SparQ is positioned as the governed source-of-truth layer: it does not replace visualization tools or ML engines but prepares the data those tools consume. In a typical modern Microsoft ecosystem this becomes:
  • S/4HANA Cloud remains the transactional system.
  • SparQ ingests and transforms S/4HANA data and publishes governed models into Azure.
  • Downstream tools (Power BI, Fabric, Databricks notebooks and MLOps pipelines) build analytics and AI use cases on top of the SparQ semantic layer.
  • Central governance (data catalogue, classification and lineage) is enforced at SparQ and propagated downstream.
This approach supports decentralised report creation (citizen developers) while avoiding duplicated business logic, because all Power BI authors use the same governed models.

Final assessment — practical verdict for WindowsForum readers​

Kagool’s announcement that SparQ (v2.3) is SAP‑certified for clean core with SAP S/4HANA Cloud is strategically relevant to organisations wrestling with BW migrations, KPI sprawl and AI readiness. The product’s core claims — governed SAP→Azure pipelines, prebuilt domains, lineage and the BW Analyser — map directly to common pain points we hear from CIOs and finance leaders.
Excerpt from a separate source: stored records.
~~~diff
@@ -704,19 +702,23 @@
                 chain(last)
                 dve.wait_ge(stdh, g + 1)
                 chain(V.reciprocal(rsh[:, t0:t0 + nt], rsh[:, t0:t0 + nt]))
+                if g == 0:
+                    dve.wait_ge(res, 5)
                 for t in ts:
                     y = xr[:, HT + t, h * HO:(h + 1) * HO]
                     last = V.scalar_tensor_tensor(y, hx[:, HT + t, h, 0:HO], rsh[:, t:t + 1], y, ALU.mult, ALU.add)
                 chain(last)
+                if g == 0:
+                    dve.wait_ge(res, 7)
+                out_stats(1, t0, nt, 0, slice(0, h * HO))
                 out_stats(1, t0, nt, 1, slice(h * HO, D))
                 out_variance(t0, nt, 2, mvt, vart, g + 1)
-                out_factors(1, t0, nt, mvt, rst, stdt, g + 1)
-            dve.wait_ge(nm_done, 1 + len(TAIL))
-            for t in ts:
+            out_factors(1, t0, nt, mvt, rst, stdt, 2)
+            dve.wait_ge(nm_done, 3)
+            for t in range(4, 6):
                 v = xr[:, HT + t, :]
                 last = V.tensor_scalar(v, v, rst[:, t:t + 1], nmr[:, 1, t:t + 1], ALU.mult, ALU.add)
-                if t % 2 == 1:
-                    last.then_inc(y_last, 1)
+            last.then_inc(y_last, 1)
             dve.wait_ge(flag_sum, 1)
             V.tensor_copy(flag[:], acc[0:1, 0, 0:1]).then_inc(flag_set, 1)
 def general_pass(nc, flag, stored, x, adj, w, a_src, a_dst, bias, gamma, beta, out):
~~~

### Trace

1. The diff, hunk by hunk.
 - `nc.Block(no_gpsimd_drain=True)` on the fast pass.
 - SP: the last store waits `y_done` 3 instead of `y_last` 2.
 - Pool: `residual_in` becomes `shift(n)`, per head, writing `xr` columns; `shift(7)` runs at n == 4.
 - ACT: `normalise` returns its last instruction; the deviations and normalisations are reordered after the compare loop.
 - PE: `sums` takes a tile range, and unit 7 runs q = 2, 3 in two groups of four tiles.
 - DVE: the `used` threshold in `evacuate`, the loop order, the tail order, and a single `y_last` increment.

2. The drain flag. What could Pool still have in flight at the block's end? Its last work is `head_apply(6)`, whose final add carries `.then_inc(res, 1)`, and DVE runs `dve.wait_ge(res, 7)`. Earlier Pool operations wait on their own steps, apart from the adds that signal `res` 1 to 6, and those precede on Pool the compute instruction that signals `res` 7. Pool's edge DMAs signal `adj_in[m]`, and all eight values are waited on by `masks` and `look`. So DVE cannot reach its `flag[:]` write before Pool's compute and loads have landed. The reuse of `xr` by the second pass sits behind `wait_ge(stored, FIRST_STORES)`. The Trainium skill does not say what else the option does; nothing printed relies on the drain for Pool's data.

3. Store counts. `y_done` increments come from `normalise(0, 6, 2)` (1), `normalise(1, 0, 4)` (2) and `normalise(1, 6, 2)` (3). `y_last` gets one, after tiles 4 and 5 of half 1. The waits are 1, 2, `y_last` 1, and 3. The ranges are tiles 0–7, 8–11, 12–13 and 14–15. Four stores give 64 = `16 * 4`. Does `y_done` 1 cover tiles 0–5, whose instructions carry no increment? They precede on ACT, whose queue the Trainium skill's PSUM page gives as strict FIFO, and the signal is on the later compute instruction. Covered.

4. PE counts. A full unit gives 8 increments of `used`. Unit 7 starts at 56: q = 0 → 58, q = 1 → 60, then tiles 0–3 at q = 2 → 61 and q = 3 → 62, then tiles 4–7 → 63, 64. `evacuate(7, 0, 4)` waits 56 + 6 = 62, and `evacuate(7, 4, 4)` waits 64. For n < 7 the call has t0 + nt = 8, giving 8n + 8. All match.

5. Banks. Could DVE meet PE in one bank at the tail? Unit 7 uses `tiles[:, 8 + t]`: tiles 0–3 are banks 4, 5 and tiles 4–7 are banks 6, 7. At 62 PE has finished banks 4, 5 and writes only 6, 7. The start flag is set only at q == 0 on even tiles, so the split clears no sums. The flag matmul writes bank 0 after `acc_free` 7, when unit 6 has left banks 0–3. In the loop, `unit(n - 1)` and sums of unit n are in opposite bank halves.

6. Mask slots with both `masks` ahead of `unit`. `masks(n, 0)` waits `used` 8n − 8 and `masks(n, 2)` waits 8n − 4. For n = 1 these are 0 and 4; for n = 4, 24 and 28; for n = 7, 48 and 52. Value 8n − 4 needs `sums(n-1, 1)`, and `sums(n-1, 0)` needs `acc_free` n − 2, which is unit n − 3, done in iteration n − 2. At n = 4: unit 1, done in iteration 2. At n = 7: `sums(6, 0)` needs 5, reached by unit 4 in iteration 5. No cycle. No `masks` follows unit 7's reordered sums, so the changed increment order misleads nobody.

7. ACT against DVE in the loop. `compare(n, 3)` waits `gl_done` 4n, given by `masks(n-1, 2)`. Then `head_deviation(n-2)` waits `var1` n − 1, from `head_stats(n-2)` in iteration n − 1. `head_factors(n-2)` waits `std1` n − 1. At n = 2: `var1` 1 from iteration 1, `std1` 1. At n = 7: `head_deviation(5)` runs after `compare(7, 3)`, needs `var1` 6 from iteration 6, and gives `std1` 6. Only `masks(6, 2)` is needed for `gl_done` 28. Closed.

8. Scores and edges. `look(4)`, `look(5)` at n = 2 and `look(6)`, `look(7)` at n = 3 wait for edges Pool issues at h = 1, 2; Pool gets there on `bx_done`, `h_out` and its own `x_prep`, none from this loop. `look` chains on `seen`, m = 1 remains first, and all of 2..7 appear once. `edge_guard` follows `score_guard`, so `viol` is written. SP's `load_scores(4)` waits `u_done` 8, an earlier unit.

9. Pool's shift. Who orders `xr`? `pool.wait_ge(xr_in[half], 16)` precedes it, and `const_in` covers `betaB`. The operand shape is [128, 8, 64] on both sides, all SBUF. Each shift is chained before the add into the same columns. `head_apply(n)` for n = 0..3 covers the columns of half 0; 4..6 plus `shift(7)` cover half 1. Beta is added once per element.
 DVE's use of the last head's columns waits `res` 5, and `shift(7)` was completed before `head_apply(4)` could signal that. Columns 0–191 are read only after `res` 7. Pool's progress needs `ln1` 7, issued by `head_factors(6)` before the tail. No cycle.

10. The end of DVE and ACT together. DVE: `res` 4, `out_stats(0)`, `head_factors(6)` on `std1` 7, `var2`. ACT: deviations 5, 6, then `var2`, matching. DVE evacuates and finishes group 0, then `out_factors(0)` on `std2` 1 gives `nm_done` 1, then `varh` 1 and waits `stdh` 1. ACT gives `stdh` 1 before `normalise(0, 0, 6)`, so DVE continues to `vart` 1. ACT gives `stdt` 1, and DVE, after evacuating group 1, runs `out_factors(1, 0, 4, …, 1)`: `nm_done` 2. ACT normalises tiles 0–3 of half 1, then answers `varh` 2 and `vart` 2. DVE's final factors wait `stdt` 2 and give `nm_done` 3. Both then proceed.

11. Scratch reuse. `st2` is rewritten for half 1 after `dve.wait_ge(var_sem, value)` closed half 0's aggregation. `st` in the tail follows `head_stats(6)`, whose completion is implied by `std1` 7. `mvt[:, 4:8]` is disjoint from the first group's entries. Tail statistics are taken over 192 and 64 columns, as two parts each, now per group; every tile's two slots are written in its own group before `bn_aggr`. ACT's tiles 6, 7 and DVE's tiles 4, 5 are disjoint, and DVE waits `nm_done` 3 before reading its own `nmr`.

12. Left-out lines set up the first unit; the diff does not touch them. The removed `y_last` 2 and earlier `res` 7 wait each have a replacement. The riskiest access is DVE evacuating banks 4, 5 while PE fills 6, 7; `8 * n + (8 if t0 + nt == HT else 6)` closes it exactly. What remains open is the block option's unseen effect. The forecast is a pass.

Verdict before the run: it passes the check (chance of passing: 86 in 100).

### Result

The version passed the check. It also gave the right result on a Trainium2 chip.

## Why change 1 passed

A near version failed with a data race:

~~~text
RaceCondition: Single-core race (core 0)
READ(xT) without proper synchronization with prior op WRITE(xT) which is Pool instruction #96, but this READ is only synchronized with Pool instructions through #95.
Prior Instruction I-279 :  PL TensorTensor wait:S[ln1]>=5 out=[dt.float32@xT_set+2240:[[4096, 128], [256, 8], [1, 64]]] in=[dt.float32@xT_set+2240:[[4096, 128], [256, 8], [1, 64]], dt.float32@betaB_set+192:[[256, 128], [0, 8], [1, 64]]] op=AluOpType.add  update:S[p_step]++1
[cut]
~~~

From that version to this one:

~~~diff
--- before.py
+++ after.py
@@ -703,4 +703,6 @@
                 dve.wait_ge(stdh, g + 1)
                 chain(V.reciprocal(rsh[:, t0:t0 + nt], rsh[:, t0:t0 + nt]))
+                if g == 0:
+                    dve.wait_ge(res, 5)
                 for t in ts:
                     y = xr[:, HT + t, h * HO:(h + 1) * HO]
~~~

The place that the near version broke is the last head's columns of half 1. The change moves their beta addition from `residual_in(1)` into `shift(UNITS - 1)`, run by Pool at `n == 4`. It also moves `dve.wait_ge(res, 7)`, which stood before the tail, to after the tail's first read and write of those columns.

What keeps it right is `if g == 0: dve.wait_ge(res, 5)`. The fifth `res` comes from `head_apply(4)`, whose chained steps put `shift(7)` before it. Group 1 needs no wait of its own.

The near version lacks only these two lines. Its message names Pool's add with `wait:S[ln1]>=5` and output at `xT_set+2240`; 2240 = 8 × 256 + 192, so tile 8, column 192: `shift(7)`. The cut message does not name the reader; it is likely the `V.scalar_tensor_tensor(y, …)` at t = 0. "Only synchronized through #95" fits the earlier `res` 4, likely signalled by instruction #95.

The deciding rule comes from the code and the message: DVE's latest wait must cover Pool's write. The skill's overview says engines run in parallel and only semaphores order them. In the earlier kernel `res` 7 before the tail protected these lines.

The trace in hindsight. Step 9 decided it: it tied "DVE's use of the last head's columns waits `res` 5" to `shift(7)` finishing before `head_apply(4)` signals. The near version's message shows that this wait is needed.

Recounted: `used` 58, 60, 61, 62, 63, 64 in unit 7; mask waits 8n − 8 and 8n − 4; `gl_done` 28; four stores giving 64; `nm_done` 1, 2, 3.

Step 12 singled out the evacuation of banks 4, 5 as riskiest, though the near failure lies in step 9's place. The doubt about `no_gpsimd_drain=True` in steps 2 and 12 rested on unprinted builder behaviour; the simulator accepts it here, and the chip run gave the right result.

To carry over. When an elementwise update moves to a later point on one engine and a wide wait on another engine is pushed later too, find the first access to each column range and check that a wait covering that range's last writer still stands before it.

That said, an announced certification and vendor marketing do not replace independent verification. The clean‑core certification program is real and meaningful; it requires partners to follow SAP‑endorsed integration approaches and to re‑certify for new SAP releases. Before committing to a platform like SparQ, organisations should:
  • Confirm the SAP ICC listing and the certification scope.
  • Understand the exact SAP interfaces used, and validate that they align with internal security and performance requirements.
  • Run a realistic POC that exercises month‑end volumes, lineage checks and RLS/CLS enforcement.
  • Model operational Azure costs and the expected savings from BW rationalisation.
If the certification and the POC both check out, SparQ should shorten migration timelines, reduce reporting inconsistency, and accelerate the safe adoption of analytics and generative AI on top of SAP data — without stuffing custom logic into the ERP core. For organisations prioritising clean core hygiene while demanding faster insight delivery, that combination is both compelling and pragmatic.
In short: the certification news is worth attention, but treat it as the beginning of technical due diligence — verify, test at scale, and align commercial commitments before you place production workloads on any new integration fabric.